Rzadko się zdarza, aby video mające zachęcać ludzi do pracy w McDonald’s wywołało taką burzę i stało się hitem internetu. Całe Czechy żyją filmem, w którym studentka Katka zapomniała o ogórku w cheeseburgerze.
„Zobacz, teraz idziemy do cheeseburgerów – mówi instruktor Jirka do początkującej Katki. „Najpierw kładziesz musztardę, później cebulę i ogórka. Na to położymy plasterek sera a na koniec mięso”. Pierwszy cheeseburger Katce się nie udał: „Poczekaj, zapomniałaś o ogórku!” – strofują dziewczynę Jirka.
Film opatrzony mistrzowską grą aktorską profesjonalnych aktorów (Jirka to w rzeczywistości Ondřej Kočí, aktor użyczający głosu w dubbingu, a studentka Katka to aktorka teatralna i musicalowa występuję pod imieniem Kora Lang) zyskał ogromną popularność w internecie.

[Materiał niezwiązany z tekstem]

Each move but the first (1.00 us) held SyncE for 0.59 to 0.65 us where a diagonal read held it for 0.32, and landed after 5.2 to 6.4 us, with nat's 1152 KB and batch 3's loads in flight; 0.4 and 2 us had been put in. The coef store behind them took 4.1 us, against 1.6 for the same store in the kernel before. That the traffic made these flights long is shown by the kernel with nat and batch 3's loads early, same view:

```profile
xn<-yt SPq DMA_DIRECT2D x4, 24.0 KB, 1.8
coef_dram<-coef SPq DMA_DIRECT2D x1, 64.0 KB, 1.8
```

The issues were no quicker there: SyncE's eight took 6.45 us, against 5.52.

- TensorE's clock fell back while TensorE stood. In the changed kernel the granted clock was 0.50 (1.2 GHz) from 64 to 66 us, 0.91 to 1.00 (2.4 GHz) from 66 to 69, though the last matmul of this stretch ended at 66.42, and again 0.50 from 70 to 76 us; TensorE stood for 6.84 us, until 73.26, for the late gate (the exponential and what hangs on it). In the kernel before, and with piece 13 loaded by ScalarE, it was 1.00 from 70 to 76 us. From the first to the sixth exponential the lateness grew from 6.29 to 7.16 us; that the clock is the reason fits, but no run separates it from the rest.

Przerysowaną grę aktorską i nadzwyczaj sztuczne dialogi w dwa dni obejrzało pół miliona internautów.
Niczym chytra Baba z Radomia, Katka oraz Jirka doczekali się niezliczonej ilości memów, a sam film był parodiowany i miksowany dziesiątki razy.
Sieć McDonald’s jest zadowolona z popularności filmiku. Postanowiono iść za ciosem i wykorzystano popularność ogórkowego hasła: każdy kto pojawił się konkretnego dnia w konkretnej restauracji McDonald’s i przy kasie powiedział „zapomniałem o ogórku” dostawał dwa cheeseburgery z colą za 60 koron. Należy zauważyć, że Hitlerowi ta sztuka się nie udała…
„Nie rozumiem całego tego zamieszania!” – stwierdziła aktorka grająca Katkę. „Jest to normalny film, który ma za zadanie zachęcić młodych ludzi do pracy w firmie, która chętnie daje im pracę. Popieram takie stanowisko, nie wiem co jest w tym filmie śmiesznego”.
Może właśnie skojarzenia z ogórkiem w roli głównej sprawiły, że pół czeskiego internetu z tego filmu się śmieje…
Zastanawiające jest tak naprawdę dlaczego ten filmik zrobił taką furorę w sieci. Nawet w telewizji można zobaczyć bardziej sztuczną grę aktorską i głupie dialogi. O ile fenomen Chytrej Baby z Radomia obnażał podobno narodową chciwość i zachłanność, o tyle ciężko się doszukać w filmie sieci McDonald’s jakiś czeskich narodowych cech. Niemniej jednak ogromna popularność filmu oraz setki jego parodii nie pozwalają mi nad tym zjawiskiem przejść obojętnie. Fakt, niektóre memy są naprawdę śmieszne.